Vol. 2 No 1 (2023): Advances in Data Science and Artificial Intelligence

The Titanic Survival Prediction Using Predictive Modeling Algorithms

Soumis
August 16, 2023
Publiée
2024-02-25

Résumé

The Titanic accident is a remarkable historical loss in the cruise industry with only 32% survival rate. In this project, a binary classification model is built to predict whether a Titanic accident passenger survived or not using python programming language. The paper analyzes 11 variables of each customer to find out which factors have the most significant effect on the customers’ survival rate and then uses binary classifiers for prediction. The process involves identifying relevant features, highlighting and visualizing the interesting relationships between them, and that with the target variable (survived).

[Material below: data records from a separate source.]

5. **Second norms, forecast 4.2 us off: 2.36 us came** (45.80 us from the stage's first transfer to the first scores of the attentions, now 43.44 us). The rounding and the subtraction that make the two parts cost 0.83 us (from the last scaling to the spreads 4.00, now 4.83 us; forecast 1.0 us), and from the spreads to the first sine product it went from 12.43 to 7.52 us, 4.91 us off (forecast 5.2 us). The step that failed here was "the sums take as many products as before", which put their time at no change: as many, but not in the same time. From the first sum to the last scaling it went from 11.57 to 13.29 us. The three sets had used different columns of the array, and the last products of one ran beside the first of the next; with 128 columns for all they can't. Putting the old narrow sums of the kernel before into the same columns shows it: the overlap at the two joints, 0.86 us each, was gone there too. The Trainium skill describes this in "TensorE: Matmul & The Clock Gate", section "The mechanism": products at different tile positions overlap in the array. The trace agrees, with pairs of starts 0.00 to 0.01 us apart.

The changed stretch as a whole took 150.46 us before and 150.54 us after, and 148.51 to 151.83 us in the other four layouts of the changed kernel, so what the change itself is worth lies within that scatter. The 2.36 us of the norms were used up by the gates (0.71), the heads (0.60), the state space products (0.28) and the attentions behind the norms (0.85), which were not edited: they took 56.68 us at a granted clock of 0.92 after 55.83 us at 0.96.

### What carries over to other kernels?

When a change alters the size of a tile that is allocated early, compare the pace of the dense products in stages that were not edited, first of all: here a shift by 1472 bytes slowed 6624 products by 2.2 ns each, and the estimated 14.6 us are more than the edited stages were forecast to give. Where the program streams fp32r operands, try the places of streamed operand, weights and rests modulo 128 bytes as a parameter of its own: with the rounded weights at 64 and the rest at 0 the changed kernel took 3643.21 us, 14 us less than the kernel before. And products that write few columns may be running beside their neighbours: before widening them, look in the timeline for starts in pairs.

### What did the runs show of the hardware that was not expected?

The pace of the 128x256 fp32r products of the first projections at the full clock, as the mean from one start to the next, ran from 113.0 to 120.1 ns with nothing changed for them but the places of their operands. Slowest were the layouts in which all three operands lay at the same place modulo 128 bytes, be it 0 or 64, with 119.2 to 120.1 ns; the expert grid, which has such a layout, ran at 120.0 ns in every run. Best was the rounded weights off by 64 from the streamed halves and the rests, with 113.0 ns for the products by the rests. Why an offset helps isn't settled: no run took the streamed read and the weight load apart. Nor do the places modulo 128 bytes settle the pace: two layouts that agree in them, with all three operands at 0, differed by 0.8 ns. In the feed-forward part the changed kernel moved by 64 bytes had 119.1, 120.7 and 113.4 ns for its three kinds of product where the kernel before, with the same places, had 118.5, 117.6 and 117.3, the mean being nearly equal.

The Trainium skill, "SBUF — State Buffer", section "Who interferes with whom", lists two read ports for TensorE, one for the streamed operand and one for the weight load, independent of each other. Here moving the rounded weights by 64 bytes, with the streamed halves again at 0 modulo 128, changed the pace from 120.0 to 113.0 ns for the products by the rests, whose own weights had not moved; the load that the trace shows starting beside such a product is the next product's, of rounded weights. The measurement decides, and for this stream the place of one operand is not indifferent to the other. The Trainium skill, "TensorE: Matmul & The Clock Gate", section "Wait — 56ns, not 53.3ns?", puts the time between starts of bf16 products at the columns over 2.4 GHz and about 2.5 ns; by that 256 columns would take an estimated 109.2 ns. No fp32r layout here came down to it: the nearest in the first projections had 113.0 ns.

We predict survival using Random Forest, Logistic Regression, Naive Bayes, k-nearest neighbors(KNN) and Decision Trees. We evaluate the performance by using a confusion matrix to calculate recall, accuracy, f1-score and precision. The results from the paper will help cruise companies have better planning to protect and rescue people from similar accidents. It will also help customers to make an appropriate decision to increase their chances of survival in case of a similar incident.

Keywords: Binary Classification, Survived, Predictive Models, Algorithms, Logistic Regression, Decission Trees, Random Forests.